Mereka selalu bertukar informasi jika ada drama baru yang dirasa seru dan saling bertukar pranala untuk bisa menonton. Reyka selama ini mencoba cuek sampai akhirnya penasaran dan mulai ikut menonton drama tanpa banyak berkomentar pada teman-temannya.

“Rey.. Rey! Ngedrakor juga lo, pada akhirnya,” ucap Nada.

“Iya, ini juga efek racun dari kalian semua selama berbulan-bulan. Bahas terus drakor sampai panas dengernya,” keluh Reyka.

“Racunnya tapi gak bikin lo mati, kan? Malah bisa bikin lo melayang-layang karena baper,” goda Bianca.

“Kalau mau kuliah di sana, lo harus mulai belajar bahasa Korea, Rey,” saran Silmi.

“OTW belajar nih Sis, gue udah hampir dua bulan les bahasa Korea,” jawab Reyka.

“Ini orang memang perfect, persiapannya gak main-main,” komentar Nada.

Bel sekolah berbunyi. Tanda jam istirahat telah usai. Reyka dan kelima temannya beranjak meninggalkan kantin.

“Ngambil jurusan apa Rey nanti?” tanya Kamila masih penasaran di tengah perjalanan mereka menuju kelas.

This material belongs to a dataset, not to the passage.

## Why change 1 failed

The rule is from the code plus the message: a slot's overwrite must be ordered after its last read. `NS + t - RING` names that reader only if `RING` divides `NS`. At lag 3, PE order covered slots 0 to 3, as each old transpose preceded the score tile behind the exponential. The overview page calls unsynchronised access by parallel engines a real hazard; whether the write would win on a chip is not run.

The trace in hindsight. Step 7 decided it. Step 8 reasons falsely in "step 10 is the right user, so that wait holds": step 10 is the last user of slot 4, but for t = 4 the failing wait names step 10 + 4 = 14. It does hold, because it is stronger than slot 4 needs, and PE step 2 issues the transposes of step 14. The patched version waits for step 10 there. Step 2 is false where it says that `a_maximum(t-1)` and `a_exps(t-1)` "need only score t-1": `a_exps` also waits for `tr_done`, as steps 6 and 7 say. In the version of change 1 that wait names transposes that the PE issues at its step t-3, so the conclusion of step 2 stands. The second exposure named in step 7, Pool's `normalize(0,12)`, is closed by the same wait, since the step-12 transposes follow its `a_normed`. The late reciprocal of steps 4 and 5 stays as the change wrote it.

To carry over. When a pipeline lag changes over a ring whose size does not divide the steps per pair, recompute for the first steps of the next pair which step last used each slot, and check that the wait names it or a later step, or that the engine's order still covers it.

“Pengennya broadcast atau entertain gitu, deh.”

“AAA!! Beneran, lo mau ketemu Jongki-Oppa?” Bianca merangkul bahu Reyka tiba-tiba. “Saranghae-Oppa!” khayalan Bianca kembali aktif.

“Halunya dilanjut nanti, sekarang kita belajar lagi!” Reyka berusaha menyadarkan Bianca sambil menepuk pipinya. Tawa terurai dari enam orang yang sudah bersahabat sejak kelas satu SMA.